Later that same year, as both an expression of gratitude and a symbol of my progress as a blind person, I gave Dr. Jernigan some banana chips and other fruit I had dried myself. It was a small gesture, but his gracious and understanding acceptance of my gift made it a poignantly unforgettable moment for me. It is, I believe, mostly through such simple, day-to-day actions and statements that each of us comes closer to finding the missing pieces in our lives.

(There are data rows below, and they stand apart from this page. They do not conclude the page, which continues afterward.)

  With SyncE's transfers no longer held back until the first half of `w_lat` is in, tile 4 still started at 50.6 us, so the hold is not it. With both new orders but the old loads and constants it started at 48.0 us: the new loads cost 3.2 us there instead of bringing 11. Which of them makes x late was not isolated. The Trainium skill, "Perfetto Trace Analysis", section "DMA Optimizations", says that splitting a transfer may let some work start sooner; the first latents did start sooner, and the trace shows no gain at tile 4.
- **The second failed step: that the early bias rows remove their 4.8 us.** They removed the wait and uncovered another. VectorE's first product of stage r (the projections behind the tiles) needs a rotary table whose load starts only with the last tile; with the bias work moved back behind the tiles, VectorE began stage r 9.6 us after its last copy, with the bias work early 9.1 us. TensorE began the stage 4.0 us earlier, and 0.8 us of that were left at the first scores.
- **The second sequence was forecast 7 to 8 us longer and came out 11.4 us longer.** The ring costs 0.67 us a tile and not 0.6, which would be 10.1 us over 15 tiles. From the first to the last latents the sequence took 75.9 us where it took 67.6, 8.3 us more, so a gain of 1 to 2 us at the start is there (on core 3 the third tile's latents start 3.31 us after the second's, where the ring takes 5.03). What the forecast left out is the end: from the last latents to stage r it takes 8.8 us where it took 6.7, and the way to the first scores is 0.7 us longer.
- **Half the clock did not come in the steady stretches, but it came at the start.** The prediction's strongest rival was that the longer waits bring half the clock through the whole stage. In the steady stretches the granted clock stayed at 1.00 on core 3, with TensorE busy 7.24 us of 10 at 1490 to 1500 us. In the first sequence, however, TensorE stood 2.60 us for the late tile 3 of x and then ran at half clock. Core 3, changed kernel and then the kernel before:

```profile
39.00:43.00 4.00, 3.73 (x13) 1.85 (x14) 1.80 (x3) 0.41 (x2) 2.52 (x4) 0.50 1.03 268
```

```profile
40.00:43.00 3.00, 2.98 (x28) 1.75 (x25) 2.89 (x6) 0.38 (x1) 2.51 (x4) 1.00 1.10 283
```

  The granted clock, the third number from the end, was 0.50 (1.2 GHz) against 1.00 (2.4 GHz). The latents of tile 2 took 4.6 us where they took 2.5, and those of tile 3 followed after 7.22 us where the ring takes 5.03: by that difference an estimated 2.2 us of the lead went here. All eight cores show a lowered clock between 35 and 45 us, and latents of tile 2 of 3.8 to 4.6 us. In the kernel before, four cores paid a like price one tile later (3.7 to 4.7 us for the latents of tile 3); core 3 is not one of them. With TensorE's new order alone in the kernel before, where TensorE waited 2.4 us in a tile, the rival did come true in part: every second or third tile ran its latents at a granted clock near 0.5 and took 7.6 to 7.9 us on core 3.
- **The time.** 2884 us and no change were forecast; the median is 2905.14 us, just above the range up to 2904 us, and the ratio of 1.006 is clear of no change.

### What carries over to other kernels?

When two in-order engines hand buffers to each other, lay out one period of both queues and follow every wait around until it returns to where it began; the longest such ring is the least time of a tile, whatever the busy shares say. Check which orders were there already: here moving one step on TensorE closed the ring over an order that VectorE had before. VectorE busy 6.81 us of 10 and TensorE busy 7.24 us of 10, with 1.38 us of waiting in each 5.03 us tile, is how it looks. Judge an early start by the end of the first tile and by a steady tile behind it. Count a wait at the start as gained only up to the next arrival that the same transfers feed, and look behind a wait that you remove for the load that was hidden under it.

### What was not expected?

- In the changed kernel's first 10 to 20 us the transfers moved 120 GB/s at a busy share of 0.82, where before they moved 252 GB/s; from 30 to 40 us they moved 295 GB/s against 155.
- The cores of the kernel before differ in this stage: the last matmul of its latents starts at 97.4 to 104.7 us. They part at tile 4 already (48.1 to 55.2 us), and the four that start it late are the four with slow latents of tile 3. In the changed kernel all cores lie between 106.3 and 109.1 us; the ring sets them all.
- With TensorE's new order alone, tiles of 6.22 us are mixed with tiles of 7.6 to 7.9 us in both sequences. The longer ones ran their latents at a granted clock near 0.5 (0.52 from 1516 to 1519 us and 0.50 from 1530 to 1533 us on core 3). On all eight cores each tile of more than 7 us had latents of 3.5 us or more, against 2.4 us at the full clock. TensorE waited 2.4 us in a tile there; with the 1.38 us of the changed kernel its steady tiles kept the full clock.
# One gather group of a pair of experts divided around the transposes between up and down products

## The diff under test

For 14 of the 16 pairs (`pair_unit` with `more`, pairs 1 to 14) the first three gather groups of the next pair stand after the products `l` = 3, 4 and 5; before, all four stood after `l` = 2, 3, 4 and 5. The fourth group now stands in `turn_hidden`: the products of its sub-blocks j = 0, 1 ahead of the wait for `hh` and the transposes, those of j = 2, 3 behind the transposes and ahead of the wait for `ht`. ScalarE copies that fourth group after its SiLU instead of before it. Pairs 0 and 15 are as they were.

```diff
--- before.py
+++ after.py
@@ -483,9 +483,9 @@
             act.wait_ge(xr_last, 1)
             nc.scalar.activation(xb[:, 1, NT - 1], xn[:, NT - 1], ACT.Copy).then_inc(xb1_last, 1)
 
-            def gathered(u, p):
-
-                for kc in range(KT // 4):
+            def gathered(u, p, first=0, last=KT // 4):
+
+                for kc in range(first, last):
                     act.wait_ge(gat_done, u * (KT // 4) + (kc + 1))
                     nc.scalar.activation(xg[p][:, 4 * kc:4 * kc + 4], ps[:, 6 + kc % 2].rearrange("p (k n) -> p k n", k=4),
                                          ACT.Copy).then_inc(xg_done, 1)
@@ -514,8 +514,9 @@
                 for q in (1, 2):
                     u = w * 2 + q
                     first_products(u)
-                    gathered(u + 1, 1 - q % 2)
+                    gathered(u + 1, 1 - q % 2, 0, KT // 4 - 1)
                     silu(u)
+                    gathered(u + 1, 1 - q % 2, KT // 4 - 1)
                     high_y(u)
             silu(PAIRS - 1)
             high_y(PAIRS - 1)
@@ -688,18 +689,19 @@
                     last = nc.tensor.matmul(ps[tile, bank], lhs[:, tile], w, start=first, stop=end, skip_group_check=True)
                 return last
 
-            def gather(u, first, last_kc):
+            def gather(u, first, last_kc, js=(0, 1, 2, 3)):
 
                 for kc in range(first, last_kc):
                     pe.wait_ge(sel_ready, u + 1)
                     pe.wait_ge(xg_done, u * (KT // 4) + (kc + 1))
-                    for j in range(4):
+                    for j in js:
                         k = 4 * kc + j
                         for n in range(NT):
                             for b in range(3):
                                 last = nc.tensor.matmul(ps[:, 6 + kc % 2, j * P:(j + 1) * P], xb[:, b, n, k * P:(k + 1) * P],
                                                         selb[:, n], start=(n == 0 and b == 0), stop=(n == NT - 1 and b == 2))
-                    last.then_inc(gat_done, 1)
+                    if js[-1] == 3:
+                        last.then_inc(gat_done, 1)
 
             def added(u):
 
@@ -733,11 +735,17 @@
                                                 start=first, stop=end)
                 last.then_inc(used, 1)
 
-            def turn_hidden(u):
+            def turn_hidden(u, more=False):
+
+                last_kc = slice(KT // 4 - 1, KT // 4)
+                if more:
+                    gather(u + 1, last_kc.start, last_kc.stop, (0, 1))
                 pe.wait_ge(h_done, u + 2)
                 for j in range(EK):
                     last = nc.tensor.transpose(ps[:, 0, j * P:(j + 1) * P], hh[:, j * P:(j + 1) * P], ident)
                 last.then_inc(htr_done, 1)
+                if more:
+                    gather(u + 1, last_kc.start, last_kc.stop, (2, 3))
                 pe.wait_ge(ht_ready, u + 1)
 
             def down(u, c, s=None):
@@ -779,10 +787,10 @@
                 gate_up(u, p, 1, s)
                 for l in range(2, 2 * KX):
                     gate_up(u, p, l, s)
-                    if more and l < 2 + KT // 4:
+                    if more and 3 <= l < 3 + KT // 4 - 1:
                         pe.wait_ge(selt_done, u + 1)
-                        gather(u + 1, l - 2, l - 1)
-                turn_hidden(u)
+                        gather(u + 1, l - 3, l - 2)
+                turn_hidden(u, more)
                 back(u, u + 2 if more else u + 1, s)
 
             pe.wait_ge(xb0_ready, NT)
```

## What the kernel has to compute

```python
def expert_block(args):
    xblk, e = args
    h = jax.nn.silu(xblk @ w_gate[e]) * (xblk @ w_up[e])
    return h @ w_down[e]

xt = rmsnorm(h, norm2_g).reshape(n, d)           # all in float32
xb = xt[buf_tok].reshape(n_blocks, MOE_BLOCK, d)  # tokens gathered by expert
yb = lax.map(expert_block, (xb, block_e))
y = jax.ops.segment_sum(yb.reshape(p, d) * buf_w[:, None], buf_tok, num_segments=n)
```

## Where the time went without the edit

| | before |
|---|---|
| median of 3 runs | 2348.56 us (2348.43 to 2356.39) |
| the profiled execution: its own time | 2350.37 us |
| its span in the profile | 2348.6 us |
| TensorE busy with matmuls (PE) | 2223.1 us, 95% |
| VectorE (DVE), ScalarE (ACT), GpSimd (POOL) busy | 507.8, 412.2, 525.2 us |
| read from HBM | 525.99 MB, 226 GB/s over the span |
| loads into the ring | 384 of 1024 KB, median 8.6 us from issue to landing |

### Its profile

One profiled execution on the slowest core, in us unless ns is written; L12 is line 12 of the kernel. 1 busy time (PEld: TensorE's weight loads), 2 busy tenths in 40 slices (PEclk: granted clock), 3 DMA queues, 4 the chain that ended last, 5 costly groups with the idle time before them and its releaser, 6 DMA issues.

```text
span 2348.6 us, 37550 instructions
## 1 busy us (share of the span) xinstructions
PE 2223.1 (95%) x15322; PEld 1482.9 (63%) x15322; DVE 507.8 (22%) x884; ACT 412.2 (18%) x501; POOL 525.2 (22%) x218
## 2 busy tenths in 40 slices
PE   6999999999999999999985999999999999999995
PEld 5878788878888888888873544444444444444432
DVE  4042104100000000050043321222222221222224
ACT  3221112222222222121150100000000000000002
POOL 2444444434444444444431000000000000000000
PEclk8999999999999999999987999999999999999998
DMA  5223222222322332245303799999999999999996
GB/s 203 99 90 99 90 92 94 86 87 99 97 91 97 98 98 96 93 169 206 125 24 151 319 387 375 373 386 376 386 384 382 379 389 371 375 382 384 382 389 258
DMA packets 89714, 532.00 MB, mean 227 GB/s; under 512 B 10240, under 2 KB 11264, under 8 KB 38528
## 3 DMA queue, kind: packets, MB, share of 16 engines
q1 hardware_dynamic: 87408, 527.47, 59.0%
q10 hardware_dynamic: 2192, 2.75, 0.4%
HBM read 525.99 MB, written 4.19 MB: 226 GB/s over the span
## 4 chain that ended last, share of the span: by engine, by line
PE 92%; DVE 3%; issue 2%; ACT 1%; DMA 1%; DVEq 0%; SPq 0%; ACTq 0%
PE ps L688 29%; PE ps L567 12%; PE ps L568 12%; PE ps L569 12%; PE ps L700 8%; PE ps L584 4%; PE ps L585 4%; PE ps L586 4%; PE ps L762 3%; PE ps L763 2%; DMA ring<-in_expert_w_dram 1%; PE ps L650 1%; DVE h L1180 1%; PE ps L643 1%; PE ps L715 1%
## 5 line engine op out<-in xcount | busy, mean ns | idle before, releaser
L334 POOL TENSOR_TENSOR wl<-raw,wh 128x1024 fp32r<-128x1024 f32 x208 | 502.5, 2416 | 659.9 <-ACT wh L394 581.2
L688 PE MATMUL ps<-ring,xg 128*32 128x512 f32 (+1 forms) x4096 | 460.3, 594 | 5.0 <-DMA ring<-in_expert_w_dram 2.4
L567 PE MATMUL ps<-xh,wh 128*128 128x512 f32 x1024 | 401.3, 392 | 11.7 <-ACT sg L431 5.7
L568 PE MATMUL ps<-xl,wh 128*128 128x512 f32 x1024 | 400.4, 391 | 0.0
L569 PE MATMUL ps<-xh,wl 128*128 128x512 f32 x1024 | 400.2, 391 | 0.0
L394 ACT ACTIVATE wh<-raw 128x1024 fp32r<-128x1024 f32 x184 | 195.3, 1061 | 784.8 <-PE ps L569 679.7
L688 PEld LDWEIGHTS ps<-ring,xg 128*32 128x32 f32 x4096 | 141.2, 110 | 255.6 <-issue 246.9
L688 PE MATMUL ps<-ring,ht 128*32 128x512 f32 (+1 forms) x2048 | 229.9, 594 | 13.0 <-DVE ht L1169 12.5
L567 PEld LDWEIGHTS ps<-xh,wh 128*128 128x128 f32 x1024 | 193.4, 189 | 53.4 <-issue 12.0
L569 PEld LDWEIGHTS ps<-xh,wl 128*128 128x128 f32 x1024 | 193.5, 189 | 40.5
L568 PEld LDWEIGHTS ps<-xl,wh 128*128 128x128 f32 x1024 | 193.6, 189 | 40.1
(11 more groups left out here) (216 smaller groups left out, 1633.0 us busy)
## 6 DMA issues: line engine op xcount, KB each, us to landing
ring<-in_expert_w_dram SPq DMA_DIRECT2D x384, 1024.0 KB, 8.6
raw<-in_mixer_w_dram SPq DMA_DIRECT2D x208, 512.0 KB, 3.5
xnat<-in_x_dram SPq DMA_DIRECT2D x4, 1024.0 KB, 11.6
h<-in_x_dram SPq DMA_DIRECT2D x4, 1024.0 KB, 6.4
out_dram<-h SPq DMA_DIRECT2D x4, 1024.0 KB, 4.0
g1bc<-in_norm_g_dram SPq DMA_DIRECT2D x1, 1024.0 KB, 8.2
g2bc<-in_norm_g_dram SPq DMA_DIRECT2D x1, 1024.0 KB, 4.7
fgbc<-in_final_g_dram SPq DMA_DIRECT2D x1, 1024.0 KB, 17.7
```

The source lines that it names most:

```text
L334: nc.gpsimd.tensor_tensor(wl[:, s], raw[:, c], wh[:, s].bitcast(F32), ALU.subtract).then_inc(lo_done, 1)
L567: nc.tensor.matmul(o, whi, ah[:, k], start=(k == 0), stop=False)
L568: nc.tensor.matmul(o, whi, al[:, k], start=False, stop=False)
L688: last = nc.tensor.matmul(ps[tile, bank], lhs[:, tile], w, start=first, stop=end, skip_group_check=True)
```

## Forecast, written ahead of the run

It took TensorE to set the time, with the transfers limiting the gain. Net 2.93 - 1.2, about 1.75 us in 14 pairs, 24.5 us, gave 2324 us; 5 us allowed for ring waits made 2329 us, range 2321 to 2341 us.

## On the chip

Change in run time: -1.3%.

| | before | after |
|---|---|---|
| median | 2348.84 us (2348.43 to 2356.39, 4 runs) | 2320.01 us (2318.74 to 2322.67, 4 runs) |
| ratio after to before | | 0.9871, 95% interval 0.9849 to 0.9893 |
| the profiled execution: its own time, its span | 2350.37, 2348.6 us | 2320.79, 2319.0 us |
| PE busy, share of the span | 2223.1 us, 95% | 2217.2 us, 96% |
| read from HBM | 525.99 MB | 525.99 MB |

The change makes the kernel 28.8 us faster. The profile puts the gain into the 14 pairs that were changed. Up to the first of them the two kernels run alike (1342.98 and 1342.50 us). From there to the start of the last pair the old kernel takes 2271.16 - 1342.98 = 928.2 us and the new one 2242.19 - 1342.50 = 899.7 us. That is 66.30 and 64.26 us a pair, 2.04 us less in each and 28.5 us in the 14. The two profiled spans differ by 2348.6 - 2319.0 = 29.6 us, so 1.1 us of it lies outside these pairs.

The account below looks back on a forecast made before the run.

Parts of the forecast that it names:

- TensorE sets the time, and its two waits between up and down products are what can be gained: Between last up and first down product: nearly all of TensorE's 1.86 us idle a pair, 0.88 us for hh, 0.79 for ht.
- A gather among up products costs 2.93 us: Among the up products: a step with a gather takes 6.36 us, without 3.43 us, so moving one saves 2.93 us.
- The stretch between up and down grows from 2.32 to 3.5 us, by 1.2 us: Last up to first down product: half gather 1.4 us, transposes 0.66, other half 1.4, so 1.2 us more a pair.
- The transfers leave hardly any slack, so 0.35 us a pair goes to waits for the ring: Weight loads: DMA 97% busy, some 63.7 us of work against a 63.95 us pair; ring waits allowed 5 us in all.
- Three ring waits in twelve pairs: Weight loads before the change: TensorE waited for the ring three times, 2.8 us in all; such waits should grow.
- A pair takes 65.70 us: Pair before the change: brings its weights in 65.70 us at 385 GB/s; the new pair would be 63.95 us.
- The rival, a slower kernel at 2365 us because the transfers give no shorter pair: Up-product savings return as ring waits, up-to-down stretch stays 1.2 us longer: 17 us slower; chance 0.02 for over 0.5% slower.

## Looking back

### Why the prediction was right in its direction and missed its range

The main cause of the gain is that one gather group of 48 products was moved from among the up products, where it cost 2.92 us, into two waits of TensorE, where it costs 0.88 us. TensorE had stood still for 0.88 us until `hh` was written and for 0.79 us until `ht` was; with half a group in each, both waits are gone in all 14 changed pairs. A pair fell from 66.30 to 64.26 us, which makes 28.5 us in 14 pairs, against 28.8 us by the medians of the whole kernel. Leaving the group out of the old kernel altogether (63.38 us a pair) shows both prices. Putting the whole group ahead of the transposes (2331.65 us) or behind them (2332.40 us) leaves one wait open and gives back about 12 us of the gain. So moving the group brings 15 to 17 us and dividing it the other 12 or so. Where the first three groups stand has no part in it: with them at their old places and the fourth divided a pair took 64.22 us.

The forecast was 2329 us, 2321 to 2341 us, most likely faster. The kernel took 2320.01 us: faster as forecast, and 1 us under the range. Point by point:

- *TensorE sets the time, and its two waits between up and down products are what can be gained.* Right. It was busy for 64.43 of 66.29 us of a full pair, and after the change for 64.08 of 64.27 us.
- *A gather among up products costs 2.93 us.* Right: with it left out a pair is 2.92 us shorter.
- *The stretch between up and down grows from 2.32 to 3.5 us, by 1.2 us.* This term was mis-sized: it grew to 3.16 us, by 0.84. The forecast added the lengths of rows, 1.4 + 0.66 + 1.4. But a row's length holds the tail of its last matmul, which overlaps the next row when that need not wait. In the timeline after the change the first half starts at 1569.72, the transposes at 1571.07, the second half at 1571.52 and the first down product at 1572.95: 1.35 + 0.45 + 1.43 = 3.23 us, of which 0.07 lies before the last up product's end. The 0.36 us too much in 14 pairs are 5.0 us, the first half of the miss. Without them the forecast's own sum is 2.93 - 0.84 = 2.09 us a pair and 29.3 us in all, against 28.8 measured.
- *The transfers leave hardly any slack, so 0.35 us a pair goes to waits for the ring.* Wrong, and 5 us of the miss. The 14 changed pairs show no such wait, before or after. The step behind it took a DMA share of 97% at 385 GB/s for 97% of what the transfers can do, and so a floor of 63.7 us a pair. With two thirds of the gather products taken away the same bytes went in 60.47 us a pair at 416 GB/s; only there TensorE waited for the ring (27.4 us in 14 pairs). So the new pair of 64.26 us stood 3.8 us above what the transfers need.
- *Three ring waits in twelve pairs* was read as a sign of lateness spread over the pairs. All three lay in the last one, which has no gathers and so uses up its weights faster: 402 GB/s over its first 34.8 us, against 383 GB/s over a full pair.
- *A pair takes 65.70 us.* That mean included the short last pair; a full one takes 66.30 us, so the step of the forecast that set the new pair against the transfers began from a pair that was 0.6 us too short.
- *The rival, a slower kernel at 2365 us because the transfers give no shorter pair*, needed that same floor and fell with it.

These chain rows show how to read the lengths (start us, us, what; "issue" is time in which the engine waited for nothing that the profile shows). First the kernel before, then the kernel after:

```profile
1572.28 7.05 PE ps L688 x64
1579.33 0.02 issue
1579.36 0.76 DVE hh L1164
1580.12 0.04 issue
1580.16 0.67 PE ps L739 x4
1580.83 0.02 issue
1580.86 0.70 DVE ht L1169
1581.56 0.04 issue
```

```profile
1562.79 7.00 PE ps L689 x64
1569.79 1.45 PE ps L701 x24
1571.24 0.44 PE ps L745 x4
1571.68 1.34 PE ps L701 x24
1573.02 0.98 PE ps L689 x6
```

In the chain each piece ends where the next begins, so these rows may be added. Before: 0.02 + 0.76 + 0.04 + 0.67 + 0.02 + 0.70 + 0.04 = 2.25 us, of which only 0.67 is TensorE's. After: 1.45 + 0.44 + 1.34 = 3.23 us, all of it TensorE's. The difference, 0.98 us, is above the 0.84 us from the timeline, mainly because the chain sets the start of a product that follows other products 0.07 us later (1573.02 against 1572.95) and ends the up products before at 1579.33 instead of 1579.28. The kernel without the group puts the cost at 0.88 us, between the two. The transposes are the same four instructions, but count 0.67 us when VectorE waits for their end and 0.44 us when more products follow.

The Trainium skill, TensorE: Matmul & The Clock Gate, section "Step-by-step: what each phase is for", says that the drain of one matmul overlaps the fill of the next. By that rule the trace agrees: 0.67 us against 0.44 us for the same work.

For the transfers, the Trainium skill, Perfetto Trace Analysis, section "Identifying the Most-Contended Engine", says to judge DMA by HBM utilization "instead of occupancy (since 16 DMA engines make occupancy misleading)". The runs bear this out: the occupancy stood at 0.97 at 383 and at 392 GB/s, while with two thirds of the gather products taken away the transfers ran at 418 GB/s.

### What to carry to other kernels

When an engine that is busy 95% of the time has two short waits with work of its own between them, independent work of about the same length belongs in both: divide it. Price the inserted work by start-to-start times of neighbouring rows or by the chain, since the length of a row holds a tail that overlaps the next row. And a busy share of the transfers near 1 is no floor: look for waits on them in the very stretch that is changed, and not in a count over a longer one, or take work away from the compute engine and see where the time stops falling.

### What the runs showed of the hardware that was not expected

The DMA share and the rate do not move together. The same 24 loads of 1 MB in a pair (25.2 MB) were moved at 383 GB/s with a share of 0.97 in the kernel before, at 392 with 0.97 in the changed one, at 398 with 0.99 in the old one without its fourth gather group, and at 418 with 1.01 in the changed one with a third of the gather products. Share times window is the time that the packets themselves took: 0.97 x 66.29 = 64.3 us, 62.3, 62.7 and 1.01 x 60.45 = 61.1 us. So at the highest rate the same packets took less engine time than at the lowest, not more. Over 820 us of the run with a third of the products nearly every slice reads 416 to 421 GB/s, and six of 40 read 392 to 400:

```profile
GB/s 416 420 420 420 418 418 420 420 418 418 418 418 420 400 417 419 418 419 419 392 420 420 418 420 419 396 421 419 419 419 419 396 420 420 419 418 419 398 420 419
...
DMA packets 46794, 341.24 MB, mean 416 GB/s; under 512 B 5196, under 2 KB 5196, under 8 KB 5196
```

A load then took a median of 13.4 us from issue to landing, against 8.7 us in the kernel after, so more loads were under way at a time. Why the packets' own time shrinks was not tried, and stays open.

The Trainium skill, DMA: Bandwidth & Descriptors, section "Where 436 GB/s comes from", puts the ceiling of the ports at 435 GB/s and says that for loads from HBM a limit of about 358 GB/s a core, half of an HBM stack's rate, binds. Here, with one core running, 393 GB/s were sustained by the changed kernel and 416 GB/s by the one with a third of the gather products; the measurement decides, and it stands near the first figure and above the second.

It is neither necessary nor possible for everyone to make the tremendous and far-reaching impact in the world that our Founder, Dr. tenBroek, our President Emeritus, Dr. Jernigan, and our current President, Dr. Maurer, have made and are making; but it is necessary and possible for each of us to do and be what we can to reach out to give the gifts of knowledge of wholeness and the National Federation of the Blind to all blind people so that we can search on an equal footing with our sighted peers for that ever-present, still-elusive missing piece--whatever and wherever it might be.